Schematic of the looped dsDNA unfolding experiments for the case of (a) no pairing and (b) complete pairing. The construct is built from 50 kb λ-phage dsDNA ligated at the end to a 10 kb homologous fragment (for details see the main text). Here, the red lines represent the part of dsDNA which is not identical in sequence to the 10 kb fragment. The two 10 kb sequences which are identical to each other are shown in green to yellow shading to indicate which way the two sequences run (the yellow indicating the end sequence of the λ-phage DNA). When the constructs are fully extended the two homologous pieces run in opposite directions, but when folded any paired tracts will run in the same direction. Shown in (b) is a coil–expected form for the DNA – where the magnification shows that, where pairing occurs, two sections may align so that their identical sequences read in the same direction. (c) Is a representative result showing the extension versus force curves (decreasing force only) in 150 mM NaCl–PBS at 25°C for a dsDNA construct (solid) and a control curve for a 60 kb dsDNA in the same ionic conditions (dashed). The y-axis is normalized to L19, the measured extension of the controls at 19 pN. Further experimental data curves for different ionic conditions are given in the electronic supplementary material, S1. (d) The solid line shows the difference between the two curves (here, defined as the extension of the construct minus the experimentally measured control) shown in (c), multiplied by L19, resulting in negative values since the extension of the paired dsDNA is shorter than the 60 kb control. The dotted line shows the standard deviation for 25 controls. At forces less than 2 pN, the constructs containing homologous regions show significant variation, but even at 5 pN the difference between the constructs and controls is more than 10 times the standard deviation in the controls. The results indicate a significant interaction between identical DNA tracts, which affects the extension–force curve even when the applied force exceeds 10 pN. Experiments for higher temperatures (37°C and 40°C) have also been performed that are not shown here; they demonstrate qualitatively similar effect of ‘homology recognition’; the data for these temperatures are treated in the electronic supplementary material, S5. (Online version in colour.)

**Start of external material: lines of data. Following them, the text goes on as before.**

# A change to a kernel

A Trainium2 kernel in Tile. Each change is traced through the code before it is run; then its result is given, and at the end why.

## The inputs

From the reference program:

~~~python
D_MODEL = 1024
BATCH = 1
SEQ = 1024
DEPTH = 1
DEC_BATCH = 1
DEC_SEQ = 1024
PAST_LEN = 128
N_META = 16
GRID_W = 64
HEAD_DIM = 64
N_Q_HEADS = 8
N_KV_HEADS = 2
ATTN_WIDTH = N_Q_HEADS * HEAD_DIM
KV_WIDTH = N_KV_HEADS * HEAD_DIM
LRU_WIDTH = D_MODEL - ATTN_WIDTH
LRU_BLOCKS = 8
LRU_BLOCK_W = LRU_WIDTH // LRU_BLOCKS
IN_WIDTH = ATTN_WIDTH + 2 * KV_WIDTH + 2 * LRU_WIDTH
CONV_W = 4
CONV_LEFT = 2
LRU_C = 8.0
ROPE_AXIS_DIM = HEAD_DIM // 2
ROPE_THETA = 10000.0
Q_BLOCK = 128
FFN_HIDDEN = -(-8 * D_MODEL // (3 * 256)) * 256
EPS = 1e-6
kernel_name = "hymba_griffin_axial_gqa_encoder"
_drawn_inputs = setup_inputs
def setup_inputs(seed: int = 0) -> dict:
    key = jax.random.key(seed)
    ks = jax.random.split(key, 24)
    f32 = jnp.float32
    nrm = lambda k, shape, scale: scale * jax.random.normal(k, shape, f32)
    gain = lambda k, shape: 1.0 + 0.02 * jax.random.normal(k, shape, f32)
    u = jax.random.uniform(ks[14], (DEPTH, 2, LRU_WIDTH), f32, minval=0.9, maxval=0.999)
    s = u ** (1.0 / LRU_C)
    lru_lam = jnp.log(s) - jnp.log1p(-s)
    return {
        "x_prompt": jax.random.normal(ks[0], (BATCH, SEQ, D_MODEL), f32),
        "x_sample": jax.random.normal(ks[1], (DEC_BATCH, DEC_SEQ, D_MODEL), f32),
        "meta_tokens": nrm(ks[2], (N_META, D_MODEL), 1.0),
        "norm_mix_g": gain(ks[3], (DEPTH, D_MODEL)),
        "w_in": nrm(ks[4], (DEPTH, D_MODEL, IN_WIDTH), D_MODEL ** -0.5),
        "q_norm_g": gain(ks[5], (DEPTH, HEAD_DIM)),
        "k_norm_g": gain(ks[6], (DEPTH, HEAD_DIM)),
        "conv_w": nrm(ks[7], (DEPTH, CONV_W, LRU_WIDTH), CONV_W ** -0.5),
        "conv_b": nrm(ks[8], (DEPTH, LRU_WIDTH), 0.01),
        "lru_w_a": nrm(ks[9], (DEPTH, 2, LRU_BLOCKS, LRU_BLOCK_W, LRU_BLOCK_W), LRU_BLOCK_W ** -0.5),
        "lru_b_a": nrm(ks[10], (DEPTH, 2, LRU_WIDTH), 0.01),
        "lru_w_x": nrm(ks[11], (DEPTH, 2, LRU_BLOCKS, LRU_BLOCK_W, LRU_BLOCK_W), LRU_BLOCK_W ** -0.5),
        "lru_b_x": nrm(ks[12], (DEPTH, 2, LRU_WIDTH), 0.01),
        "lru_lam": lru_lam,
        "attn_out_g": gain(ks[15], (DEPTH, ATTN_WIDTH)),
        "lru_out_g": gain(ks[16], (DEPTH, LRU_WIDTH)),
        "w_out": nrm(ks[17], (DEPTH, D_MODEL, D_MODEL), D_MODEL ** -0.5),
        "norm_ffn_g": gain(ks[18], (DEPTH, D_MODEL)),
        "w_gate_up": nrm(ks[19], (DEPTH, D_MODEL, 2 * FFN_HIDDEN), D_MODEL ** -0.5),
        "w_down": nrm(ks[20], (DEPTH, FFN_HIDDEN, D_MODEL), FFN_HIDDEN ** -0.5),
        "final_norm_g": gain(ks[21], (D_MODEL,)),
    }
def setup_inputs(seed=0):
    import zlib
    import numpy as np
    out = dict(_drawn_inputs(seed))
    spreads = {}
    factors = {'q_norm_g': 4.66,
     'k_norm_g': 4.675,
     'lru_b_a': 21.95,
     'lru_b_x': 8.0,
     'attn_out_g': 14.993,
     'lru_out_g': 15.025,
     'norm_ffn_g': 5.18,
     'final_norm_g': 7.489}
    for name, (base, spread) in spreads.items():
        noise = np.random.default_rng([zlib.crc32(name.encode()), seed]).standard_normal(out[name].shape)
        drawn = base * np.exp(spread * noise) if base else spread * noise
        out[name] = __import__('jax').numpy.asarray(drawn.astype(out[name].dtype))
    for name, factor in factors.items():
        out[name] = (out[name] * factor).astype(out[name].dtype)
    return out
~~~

A new study provides more evidence that identical sections of DNA can match up with each other without the help of other molecules. Genes are regularly damaged and need to be repaired. During one repair process, called homologous recombination, a damaged, broken gene is replaced with the same gene of a spare intact DNA copy. Errors due to wapping ‘wrong’ genes lead to various genetic disorders, such as the condition progeria that causes rapid aging.

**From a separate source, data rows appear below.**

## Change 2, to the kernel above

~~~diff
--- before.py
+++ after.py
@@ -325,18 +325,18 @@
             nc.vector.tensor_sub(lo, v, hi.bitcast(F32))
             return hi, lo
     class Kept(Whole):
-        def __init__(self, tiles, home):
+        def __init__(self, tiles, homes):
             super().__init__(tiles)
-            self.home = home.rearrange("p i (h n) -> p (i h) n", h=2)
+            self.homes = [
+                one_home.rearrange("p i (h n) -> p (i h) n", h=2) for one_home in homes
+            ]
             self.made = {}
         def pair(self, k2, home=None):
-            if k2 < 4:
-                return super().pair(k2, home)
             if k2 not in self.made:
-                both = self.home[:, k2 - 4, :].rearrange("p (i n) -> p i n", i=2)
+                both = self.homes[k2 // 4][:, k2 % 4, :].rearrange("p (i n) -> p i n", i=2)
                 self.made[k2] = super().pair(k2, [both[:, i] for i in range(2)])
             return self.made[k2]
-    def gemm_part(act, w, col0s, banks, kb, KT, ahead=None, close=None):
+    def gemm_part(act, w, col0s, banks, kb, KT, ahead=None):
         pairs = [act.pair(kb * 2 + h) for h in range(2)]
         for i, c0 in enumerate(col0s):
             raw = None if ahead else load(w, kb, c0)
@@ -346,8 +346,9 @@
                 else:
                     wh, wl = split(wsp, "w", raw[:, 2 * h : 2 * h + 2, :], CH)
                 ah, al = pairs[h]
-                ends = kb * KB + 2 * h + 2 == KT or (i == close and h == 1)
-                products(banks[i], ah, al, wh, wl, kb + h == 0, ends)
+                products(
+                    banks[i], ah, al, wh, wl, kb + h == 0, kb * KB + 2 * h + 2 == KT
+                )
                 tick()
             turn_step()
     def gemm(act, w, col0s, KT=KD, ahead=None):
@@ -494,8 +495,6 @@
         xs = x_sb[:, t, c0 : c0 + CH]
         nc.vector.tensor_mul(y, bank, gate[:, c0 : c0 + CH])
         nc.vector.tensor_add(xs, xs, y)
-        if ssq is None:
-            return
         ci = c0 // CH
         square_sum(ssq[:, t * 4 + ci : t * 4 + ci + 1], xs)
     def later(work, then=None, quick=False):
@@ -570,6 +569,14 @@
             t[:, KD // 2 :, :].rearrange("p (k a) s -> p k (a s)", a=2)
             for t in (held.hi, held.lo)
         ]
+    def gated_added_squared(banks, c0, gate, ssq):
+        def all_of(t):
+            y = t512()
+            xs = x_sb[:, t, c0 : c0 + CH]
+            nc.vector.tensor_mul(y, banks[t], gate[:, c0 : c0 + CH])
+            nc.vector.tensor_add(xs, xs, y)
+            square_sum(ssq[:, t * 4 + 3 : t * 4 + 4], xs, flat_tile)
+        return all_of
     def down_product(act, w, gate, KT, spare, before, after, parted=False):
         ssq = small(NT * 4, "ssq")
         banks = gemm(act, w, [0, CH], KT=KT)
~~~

As well as repairing genes, homologous recombination is crucial in reproduction and evolution, as it allows genes that we get from each parent to be shuffled together. So-called recombination proteins do the copying and replacement of genes in this process. While proteins are responsible for the recombination process, it was not known how homologous genes find each other beforehand. There are more than 20,000 genes in human DNA coiled in up into chromosomes, so finding the homologous gene on a different DNA strand is no easy task.

Previous experiments found DNA molecules with the same genetic code are able to find their matches without outside help – no proteins etc to guide them towards each other. Those experiments showed that two sets of relatively short identical double-stranded DNA fragments, randomly mixed in a solution, would spontaneously group together with those of the same type. A later study by researchers at Harvard University found further evidence for pairing of longer homologous double-stranded DNA.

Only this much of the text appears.